• WORK TO COMPLETE:
Go through the lines below. Copy those with "stretched".
━━━━
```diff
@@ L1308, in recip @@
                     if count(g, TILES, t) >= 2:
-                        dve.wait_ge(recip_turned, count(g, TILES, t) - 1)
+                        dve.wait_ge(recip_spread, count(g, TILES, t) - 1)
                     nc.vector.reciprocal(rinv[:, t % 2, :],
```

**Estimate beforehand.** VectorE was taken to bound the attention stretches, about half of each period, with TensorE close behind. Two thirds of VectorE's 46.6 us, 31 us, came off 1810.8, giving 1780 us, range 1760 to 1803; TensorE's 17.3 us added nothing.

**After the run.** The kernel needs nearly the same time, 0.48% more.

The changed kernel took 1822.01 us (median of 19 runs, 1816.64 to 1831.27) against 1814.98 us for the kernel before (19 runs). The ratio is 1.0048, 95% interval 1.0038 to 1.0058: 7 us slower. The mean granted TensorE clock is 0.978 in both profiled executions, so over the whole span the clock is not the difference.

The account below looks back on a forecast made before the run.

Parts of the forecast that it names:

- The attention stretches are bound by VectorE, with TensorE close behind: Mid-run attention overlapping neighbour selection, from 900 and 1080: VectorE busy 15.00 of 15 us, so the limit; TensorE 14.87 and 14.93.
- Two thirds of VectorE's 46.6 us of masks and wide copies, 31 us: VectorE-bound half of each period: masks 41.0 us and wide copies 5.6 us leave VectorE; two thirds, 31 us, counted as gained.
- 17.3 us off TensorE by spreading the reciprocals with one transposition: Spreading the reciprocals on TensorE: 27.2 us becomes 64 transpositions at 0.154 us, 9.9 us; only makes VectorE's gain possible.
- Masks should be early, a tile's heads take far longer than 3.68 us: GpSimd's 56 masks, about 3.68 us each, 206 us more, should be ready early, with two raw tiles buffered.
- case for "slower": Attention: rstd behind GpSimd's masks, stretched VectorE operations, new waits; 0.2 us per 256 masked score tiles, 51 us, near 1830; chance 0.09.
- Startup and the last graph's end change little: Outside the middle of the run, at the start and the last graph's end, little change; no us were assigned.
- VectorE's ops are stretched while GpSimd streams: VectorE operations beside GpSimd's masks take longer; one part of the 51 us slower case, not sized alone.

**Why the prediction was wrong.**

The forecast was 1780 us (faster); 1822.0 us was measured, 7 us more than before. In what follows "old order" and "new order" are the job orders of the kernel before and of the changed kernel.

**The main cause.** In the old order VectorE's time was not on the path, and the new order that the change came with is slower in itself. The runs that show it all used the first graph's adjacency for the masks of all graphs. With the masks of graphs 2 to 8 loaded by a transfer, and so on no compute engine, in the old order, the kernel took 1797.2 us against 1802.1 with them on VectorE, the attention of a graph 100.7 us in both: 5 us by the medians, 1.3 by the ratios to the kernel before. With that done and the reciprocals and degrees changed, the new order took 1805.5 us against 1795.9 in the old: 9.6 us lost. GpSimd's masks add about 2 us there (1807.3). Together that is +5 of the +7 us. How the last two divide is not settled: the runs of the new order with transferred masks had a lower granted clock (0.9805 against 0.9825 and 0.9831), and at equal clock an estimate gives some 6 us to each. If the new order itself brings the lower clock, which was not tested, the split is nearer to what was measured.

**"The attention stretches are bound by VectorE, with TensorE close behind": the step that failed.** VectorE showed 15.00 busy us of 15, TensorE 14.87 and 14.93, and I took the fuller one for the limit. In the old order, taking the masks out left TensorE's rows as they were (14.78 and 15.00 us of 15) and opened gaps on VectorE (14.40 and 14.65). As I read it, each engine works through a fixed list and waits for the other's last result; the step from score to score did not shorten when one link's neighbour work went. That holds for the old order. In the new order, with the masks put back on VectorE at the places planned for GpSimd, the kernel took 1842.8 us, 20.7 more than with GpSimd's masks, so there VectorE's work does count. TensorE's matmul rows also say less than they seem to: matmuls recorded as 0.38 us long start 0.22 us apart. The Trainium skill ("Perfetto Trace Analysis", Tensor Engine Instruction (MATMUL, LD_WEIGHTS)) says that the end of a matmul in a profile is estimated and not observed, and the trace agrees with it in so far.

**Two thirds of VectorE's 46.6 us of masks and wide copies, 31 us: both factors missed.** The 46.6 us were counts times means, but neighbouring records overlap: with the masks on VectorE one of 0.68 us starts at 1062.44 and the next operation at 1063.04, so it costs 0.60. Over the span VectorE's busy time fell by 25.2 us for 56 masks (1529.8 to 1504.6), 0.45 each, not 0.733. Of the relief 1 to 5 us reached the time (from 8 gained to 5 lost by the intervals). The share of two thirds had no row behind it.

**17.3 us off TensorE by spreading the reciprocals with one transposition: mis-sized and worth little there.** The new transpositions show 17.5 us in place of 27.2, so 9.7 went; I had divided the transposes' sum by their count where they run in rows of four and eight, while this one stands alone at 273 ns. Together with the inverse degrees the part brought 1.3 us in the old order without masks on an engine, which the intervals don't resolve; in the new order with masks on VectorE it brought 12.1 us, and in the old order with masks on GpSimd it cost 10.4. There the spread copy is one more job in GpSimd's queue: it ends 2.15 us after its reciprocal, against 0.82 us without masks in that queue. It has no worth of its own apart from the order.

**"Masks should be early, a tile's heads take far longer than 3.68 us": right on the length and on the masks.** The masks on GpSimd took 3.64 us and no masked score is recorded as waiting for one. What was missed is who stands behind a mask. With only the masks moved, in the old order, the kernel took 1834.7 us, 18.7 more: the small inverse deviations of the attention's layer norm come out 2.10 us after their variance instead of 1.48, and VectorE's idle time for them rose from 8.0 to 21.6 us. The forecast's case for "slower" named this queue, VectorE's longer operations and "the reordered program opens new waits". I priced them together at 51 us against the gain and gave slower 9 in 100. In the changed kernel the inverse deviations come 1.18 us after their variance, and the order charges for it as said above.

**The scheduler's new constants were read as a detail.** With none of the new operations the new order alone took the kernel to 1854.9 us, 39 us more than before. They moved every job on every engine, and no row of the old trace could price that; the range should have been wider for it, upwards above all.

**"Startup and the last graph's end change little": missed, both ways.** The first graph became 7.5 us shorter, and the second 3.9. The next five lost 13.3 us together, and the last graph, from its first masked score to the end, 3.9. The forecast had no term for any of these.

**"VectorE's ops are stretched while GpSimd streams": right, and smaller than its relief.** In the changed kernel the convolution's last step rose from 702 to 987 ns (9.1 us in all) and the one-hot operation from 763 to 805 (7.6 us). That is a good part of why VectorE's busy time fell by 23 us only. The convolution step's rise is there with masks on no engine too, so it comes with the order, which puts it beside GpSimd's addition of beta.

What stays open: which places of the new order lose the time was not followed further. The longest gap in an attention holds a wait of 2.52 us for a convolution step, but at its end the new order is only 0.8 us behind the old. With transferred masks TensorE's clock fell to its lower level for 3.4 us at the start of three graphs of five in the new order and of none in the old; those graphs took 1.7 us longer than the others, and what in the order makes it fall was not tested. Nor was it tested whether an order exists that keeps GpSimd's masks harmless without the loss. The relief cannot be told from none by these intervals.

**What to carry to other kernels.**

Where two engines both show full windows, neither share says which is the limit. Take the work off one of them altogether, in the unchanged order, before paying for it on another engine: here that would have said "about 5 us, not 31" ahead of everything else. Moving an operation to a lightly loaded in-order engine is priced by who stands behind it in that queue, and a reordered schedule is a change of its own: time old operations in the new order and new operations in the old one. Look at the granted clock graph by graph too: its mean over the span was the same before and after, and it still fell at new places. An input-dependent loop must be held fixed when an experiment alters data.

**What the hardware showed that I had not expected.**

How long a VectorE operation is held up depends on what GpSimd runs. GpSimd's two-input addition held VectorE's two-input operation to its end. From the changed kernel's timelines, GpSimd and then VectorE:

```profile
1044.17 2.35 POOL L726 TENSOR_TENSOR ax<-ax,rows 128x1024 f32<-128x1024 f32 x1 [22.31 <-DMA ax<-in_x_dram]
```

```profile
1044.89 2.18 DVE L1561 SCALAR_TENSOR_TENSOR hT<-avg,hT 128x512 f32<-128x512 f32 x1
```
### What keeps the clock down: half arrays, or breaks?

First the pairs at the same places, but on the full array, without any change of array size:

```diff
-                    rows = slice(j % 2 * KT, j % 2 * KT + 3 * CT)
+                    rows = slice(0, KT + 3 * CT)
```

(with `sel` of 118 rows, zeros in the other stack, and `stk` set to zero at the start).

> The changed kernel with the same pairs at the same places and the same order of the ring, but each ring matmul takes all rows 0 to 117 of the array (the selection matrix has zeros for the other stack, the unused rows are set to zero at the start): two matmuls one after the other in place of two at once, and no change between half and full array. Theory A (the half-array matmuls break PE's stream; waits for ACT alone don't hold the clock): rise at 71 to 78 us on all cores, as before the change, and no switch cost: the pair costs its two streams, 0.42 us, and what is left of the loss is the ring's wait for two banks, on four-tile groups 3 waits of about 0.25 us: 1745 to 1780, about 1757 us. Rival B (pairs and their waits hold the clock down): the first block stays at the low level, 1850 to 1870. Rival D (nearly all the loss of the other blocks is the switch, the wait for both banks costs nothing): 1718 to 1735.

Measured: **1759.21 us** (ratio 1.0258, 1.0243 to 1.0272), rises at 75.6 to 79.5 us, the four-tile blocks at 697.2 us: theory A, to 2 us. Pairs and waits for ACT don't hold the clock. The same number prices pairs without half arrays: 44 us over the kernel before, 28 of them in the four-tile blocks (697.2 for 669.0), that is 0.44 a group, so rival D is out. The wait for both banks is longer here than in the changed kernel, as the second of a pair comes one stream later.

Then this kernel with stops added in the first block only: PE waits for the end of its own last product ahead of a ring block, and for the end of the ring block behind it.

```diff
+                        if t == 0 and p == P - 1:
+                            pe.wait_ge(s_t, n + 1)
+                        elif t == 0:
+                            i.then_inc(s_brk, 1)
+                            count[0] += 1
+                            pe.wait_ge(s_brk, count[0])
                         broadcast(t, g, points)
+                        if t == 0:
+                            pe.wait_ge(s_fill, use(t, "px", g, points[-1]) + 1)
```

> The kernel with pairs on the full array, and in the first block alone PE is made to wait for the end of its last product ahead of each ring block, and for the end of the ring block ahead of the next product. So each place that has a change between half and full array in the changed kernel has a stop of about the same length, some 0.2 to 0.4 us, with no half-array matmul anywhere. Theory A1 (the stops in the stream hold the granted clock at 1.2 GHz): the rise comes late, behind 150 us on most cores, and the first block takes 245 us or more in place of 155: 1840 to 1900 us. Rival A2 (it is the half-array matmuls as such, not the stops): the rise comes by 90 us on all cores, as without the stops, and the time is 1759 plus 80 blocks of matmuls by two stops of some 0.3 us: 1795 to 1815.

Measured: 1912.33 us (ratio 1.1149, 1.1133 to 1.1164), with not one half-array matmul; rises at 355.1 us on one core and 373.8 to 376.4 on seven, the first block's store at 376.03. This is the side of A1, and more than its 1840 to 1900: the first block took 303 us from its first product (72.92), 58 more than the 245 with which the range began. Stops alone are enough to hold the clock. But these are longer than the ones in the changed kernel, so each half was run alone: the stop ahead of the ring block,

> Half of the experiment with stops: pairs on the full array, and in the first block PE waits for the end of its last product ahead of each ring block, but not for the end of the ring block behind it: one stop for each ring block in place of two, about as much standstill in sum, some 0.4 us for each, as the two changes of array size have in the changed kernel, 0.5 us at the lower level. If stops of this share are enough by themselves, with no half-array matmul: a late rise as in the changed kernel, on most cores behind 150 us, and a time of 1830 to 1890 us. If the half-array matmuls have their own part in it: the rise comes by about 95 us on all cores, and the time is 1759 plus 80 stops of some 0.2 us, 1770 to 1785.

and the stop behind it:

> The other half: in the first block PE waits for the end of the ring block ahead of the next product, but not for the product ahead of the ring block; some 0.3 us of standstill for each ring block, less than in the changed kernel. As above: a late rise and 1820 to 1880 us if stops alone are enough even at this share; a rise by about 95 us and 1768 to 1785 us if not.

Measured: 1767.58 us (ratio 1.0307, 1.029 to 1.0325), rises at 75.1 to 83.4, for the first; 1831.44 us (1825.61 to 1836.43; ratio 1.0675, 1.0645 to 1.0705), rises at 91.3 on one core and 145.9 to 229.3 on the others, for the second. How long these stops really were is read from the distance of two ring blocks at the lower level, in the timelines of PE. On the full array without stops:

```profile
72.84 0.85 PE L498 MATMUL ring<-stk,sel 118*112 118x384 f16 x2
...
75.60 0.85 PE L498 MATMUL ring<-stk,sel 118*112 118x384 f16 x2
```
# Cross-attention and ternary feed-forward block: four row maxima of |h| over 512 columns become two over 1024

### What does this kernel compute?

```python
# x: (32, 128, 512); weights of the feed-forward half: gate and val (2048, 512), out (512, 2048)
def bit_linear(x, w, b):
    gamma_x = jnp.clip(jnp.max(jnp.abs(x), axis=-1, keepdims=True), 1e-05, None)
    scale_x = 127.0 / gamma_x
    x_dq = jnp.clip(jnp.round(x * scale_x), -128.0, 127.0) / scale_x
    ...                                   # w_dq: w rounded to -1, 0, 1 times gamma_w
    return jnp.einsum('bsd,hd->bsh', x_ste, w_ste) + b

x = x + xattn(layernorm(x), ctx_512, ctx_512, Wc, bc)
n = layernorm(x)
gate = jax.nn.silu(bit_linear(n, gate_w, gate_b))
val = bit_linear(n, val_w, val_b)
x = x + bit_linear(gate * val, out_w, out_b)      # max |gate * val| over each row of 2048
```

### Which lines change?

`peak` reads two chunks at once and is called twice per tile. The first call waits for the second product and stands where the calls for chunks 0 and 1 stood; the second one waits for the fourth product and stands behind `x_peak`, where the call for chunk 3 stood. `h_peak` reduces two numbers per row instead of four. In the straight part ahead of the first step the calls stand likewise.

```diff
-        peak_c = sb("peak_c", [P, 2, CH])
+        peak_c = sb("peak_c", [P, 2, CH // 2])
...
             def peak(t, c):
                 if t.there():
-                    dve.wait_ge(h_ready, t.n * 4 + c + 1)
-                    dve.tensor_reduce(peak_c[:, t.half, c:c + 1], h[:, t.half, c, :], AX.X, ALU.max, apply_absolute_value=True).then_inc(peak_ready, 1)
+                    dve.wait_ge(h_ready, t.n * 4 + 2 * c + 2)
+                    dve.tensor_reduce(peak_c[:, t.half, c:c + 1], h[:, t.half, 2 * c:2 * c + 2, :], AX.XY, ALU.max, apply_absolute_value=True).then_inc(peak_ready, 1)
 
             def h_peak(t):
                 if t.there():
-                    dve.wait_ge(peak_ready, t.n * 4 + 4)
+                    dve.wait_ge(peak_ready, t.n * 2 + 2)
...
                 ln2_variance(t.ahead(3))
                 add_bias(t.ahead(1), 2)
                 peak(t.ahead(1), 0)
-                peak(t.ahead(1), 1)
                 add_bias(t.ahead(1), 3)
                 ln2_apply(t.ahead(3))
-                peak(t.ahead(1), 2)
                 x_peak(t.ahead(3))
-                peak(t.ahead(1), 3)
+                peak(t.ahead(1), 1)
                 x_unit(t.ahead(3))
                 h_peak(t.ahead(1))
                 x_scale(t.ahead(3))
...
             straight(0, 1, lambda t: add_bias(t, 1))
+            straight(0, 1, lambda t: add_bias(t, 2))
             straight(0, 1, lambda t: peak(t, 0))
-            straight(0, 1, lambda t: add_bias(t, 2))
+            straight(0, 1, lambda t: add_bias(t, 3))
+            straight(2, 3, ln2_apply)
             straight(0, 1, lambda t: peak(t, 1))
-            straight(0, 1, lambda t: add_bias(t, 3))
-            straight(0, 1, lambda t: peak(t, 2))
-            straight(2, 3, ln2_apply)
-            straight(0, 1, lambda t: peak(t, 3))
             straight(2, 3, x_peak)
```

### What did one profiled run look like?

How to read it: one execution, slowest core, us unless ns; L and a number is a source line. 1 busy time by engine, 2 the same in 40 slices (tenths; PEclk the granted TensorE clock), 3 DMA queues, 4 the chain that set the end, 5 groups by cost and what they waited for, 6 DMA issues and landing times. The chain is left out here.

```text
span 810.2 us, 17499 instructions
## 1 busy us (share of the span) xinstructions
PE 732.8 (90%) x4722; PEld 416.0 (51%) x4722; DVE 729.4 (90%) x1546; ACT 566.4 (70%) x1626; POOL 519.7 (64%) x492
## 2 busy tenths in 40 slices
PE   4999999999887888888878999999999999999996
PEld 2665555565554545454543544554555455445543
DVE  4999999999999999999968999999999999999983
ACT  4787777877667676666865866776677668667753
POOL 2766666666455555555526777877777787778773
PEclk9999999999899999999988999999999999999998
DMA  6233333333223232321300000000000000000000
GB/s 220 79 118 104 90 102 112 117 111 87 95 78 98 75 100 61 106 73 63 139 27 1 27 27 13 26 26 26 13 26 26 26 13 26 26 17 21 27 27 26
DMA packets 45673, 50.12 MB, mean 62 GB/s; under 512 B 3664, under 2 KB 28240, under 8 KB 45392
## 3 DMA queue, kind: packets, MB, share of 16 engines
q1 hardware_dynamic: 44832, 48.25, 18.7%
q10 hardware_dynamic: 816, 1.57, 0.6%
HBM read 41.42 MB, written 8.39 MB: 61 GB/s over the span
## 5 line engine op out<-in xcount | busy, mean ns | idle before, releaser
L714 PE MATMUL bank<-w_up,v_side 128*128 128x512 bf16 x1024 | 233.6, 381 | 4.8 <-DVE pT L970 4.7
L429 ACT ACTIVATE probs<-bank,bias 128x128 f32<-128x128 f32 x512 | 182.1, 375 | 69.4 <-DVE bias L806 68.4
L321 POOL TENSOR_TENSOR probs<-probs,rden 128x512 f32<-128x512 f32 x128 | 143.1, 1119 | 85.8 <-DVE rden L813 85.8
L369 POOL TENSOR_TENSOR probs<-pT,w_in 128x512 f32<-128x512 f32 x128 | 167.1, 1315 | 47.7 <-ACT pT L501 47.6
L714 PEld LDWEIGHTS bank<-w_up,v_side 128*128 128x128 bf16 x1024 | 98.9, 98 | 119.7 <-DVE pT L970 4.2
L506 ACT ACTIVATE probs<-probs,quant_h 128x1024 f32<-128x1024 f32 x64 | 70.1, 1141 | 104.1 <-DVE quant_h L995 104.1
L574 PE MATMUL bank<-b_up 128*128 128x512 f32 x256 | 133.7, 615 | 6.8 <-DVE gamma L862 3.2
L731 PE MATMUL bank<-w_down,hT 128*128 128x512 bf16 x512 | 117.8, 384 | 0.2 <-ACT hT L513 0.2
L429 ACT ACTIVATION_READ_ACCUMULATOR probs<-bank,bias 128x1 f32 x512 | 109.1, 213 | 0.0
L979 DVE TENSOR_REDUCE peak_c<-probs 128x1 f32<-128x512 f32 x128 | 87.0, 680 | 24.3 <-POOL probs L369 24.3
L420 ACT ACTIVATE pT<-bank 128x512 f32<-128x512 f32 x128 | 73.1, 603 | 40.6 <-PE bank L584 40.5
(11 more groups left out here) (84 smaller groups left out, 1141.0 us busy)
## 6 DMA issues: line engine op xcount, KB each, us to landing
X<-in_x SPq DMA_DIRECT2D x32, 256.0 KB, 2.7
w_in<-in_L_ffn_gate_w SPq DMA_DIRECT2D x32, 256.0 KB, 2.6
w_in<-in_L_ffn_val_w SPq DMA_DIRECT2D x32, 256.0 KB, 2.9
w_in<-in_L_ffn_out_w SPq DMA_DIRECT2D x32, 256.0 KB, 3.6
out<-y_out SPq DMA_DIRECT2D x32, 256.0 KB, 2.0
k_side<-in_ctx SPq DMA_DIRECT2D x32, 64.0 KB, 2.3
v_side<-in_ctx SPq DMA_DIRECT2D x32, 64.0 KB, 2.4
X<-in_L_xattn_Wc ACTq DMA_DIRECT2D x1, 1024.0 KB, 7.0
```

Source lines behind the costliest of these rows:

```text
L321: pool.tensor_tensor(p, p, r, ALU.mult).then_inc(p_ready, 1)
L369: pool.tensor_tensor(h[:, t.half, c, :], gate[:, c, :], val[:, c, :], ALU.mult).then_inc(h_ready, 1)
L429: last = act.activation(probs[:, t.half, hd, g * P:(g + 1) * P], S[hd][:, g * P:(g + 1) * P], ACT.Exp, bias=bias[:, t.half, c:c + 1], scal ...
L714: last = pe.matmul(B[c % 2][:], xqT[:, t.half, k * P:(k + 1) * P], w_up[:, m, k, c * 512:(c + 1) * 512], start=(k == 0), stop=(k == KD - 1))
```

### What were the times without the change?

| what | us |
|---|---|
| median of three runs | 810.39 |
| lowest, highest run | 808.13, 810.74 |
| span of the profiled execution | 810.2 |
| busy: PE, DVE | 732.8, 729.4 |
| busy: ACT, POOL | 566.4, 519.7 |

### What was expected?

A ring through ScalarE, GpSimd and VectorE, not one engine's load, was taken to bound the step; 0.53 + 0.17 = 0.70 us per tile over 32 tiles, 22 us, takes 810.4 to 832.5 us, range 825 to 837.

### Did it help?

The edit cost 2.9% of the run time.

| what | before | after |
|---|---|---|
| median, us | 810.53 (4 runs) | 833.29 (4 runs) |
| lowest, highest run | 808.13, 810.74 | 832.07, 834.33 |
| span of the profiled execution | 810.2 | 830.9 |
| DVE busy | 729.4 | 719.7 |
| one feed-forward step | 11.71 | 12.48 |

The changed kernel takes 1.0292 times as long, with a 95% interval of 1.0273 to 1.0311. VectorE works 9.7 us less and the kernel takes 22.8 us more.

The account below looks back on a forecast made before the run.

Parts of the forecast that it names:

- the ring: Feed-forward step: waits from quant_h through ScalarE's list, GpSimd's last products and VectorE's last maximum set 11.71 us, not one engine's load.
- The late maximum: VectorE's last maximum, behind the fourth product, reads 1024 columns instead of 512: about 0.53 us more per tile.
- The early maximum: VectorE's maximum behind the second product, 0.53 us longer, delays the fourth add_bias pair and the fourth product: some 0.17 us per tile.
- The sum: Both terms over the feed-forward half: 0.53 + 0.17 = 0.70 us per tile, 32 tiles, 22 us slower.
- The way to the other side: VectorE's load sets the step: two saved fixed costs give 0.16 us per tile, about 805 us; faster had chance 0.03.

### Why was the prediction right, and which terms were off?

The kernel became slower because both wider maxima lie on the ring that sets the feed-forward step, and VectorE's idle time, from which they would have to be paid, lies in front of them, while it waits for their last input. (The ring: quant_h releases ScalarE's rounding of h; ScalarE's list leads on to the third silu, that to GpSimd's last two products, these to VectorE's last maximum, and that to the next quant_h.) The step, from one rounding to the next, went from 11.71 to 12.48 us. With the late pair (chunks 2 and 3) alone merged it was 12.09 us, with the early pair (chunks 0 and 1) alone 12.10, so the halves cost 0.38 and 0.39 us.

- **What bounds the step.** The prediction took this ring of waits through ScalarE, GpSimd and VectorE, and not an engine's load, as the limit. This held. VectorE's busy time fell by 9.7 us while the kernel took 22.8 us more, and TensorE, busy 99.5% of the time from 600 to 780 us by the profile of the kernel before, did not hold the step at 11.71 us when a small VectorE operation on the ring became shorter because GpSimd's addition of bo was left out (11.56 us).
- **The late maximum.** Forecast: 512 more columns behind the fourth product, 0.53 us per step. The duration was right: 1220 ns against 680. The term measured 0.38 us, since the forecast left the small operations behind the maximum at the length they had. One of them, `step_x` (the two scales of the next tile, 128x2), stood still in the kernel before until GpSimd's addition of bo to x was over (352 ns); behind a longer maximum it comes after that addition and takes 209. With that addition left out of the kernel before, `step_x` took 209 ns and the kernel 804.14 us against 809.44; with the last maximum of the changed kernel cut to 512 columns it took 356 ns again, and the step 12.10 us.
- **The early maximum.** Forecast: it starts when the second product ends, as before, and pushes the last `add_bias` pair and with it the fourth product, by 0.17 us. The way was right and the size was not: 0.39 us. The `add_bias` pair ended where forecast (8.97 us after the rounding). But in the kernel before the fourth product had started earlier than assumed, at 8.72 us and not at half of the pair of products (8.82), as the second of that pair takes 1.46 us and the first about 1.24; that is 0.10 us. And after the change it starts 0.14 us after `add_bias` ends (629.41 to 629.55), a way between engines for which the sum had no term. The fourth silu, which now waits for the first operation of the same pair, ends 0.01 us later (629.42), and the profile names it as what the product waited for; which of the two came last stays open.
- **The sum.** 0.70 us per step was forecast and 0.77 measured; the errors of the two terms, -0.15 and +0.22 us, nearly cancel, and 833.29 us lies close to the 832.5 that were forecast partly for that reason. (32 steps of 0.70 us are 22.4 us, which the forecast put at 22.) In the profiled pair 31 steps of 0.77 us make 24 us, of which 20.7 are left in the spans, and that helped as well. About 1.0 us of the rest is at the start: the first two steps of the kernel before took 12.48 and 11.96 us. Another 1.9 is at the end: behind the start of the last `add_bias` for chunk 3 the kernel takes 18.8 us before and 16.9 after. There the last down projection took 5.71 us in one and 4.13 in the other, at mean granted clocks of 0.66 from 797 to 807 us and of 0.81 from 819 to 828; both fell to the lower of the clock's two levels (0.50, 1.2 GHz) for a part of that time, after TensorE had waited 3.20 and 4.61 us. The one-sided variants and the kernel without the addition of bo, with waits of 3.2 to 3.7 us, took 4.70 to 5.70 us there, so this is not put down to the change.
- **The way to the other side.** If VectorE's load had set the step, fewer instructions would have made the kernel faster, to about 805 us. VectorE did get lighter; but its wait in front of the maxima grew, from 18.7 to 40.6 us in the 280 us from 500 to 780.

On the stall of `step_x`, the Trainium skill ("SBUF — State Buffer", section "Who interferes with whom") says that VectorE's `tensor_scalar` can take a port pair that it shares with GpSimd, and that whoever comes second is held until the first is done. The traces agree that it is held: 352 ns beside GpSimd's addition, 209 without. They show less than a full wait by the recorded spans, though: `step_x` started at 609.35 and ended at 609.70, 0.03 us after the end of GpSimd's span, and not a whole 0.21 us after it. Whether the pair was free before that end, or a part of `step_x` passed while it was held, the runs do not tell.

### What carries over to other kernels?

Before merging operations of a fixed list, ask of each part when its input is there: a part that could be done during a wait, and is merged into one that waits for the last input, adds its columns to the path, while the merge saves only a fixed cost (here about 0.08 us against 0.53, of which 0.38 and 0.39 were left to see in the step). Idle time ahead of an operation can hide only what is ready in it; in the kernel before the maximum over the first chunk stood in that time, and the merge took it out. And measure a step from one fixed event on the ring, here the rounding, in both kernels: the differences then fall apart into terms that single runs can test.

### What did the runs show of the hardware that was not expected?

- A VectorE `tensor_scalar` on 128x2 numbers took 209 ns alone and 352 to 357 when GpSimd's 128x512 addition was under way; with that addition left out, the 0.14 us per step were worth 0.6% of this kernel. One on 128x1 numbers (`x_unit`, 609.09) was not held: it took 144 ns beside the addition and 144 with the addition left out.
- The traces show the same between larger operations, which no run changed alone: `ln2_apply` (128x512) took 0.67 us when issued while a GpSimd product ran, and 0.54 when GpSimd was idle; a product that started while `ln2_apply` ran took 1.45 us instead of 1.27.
━━━━
• THE ANSWER:
- case for "slower": Attention: rstd behind GpSimd's masks, stretched VectorE operations, new waits; 0.2 us per 256 masked score tiles, 51 us, near 1830; chance 0.09.
- VectorE's ops are stretched while GpSimd streams: VectorE operations beside GpSimd's masks take longer; one part of the 51 us slower case, not sized alone.
**"VectorE's ops are stretched while GpSimd streams": right, and smaller than its relief.** In the changed kernel the convolution's last step rose from 702 to 987 ns (9.1 us in all) and the one-hot operation from 763 to 805 (7.6 us). That is a good part of why VectorE's busy time fell by 23 us only. The convolution step's rise is there with masks on no engine too, so it comes with the order, which puts it beside GpSimd's addition of beta.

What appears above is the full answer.